Monogamy is, therefore, fitted as a form of the family to foster altruism in the highest degree, and, as we have seen, the higher the type of altruism produced by the family life, the higher the type of the social life generally, other things being equal. It is especially to the credit of monogamy that it has created fatherhood in the fullest sense of the term, and therefore taught the male element in human society the value of service and self-sacrifice. Under polygynous conditions the father cannot devote himself to any extent to his children or to any one wife, since he is really the head of several households, and therefore, as we have already noted, fatherhood in the fullest sense scarcely exists under polygyny.

(4) Under monogamy, moreover, all family relationships are more definite and strong, and thus family bonds, and ultimately social bonds, are stronger.
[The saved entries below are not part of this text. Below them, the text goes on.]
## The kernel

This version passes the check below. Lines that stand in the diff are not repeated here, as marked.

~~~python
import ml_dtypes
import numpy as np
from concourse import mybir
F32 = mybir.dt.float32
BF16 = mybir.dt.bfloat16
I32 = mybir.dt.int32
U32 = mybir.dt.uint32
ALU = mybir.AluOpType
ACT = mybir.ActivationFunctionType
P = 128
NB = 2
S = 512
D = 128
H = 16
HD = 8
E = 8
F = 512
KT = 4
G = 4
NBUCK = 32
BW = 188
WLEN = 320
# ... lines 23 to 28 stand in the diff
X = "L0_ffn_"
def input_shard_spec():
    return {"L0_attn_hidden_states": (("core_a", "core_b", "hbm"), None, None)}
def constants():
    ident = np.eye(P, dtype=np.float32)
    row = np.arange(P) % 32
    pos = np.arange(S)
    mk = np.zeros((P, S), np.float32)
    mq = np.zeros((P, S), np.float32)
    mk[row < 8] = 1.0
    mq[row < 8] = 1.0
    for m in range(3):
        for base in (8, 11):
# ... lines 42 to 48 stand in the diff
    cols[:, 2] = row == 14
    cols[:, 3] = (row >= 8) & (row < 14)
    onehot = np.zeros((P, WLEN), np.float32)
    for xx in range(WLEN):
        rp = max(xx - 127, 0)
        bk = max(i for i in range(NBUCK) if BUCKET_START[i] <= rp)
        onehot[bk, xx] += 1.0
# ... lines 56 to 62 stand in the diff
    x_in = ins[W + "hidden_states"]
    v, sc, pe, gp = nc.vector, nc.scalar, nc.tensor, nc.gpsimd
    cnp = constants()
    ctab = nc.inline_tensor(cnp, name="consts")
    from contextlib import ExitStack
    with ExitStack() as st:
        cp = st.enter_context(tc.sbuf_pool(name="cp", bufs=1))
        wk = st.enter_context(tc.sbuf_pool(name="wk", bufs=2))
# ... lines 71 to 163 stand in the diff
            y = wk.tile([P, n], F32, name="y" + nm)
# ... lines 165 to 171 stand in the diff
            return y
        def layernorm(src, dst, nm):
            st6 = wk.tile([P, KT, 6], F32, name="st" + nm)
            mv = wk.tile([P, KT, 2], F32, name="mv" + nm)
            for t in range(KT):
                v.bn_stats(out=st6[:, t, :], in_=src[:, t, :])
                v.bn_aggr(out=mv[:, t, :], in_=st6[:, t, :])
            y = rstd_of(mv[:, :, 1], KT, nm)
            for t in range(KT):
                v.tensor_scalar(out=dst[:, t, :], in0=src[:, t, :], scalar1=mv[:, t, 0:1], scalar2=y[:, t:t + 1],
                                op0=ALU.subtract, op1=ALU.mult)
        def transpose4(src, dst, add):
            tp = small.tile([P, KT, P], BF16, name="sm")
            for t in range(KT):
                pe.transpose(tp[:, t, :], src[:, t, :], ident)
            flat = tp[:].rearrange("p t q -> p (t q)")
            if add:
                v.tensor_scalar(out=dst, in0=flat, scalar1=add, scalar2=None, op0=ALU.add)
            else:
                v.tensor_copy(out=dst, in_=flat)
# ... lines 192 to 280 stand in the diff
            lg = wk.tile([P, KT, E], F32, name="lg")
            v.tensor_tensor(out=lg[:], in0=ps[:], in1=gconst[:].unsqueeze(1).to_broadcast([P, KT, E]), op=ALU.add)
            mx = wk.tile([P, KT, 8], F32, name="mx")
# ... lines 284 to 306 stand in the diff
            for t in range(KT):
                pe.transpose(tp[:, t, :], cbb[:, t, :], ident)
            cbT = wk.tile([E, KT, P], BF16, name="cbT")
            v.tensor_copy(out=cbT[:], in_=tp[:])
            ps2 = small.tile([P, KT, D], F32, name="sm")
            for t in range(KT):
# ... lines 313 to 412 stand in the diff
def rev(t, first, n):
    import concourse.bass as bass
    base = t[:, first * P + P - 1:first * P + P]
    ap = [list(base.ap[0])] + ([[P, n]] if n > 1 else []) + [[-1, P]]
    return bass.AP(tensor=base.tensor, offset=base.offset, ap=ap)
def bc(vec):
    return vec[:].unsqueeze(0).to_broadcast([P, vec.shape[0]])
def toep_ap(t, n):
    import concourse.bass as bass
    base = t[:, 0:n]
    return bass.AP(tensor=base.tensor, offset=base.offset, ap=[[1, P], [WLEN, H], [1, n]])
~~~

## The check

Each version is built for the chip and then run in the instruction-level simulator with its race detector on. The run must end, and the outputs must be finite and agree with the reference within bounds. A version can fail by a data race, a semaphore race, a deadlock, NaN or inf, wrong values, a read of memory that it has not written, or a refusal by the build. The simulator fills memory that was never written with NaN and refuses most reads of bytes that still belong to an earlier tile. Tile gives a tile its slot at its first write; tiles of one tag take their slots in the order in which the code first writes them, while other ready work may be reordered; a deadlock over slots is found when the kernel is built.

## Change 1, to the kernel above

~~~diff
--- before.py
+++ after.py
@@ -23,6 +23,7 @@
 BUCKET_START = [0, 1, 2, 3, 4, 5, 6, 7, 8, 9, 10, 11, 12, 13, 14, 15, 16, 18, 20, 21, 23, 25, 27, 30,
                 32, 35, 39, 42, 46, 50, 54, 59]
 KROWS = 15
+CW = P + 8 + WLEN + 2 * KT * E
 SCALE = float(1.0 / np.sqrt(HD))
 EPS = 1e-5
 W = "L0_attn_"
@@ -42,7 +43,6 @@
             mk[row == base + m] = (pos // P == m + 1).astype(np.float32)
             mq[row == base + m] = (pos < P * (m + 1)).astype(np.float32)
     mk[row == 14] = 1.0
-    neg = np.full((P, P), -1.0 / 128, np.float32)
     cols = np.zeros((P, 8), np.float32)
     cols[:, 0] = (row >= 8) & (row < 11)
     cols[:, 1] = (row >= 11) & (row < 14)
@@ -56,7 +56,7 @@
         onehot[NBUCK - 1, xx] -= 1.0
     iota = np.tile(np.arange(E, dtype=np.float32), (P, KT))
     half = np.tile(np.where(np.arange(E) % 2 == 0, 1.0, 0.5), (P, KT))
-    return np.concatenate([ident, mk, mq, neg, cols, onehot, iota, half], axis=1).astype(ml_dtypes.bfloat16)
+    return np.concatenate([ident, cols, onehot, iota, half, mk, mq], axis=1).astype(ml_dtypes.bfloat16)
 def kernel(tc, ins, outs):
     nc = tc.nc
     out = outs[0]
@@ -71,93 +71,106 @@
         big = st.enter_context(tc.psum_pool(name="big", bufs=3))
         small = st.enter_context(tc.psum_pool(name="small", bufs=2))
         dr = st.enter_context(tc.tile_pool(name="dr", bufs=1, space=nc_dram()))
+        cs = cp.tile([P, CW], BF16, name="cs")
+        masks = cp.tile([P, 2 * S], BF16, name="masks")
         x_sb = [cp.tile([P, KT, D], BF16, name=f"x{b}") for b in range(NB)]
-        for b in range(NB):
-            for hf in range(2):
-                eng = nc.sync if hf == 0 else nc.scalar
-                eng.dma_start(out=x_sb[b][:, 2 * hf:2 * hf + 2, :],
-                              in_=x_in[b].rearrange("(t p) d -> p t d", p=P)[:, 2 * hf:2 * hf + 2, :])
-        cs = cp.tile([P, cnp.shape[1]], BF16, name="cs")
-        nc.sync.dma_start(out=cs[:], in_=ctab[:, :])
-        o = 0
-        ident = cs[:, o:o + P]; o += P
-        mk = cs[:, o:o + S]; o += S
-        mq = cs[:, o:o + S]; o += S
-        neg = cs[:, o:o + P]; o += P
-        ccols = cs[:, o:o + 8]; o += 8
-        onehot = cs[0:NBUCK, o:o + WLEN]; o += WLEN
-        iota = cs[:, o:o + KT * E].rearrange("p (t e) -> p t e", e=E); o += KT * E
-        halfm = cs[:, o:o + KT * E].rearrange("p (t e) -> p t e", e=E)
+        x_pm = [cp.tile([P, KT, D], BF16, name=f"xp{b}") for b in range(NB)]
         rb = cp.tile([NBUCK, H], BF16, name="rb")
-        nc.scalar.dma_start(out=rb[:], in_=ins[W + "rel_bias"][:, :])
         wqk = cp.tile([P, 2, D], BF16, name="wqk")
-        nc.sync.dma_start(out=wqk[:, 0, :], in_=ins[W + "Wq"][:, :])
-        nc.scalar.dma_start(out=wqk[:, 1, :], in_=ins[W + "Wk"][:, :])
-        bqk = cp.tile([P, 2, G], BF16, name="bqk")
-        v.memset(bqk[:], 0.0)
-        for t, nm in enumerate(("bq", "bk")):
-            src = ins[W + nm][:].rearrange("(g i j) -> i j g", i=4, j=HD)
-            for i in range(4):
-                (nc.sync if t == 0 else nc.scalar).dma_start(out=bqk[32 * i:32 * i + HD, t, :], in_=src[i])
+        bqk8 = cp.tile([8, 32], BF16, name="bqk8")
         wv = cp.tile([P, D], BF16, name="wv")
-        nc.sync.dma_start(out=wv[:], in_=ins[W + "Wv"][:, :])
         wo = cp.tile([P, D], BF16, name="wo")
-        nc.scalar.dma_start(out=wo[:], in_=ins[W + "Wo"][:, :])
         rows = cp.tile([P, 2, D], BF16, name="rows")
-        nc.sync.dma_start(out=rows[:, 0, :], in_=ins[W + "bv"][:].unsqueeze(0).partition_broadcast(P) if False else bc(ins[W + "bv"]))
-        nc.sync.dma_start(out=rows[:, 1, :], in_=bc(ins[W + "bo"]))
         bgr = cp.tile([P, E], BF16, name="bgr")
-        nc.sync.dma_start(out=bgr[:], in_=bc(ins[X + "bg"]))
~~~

In the polygynous household the children of the different wives are half brothers and half sisters, hence family affection has little chance to develop among them, and as a matter of fact between children of different wives there is constant pulling and hauling.

Moreover, because the children in a polygynous family are only half brothers this immensely complicates relationships, and even the line of ancestors. Legal relations and all blood relationships are, therefore, more entangled. It is no inconsiderable social merit of monogamy that it makes blood relationships simple and usually perfectly definite. All of this has an effect upon society at large, because the cohesive power of blood relationship, even in modern societies, is something still worth taking into account. But of course the main influence of all this is to be found in the family group itself, because it is only under such simple and definite relations as we find in the monogamous family that there is ample stimulus to develop the higher family affections.

(5) From all this it follows that monogamy favors the development of high types of religion and morals, family affection being an indispensable root of any high type of ethical religion. That form of the family which favors the development of the highest type of this affection will, therefore, favor the development of the highest type of religion. We see this even more plainly, perhaps, in ancient times than in the present time, because it was monogamy that favored the development of ancestor worship through making the line of ancestors clear and definite, and thus monogamy helped to develop this type of religion, which became the basis of still higher types.

(6) Monogamy not only favors the preservation of the lives of the children, but also favors the preservation of the lives of the parents, because it is only under monogamy that we find aged parents cared for by their children to any extent. Under polygyny the wife who has grown old is discarded for a young wife, and usually ends her days in bitterness.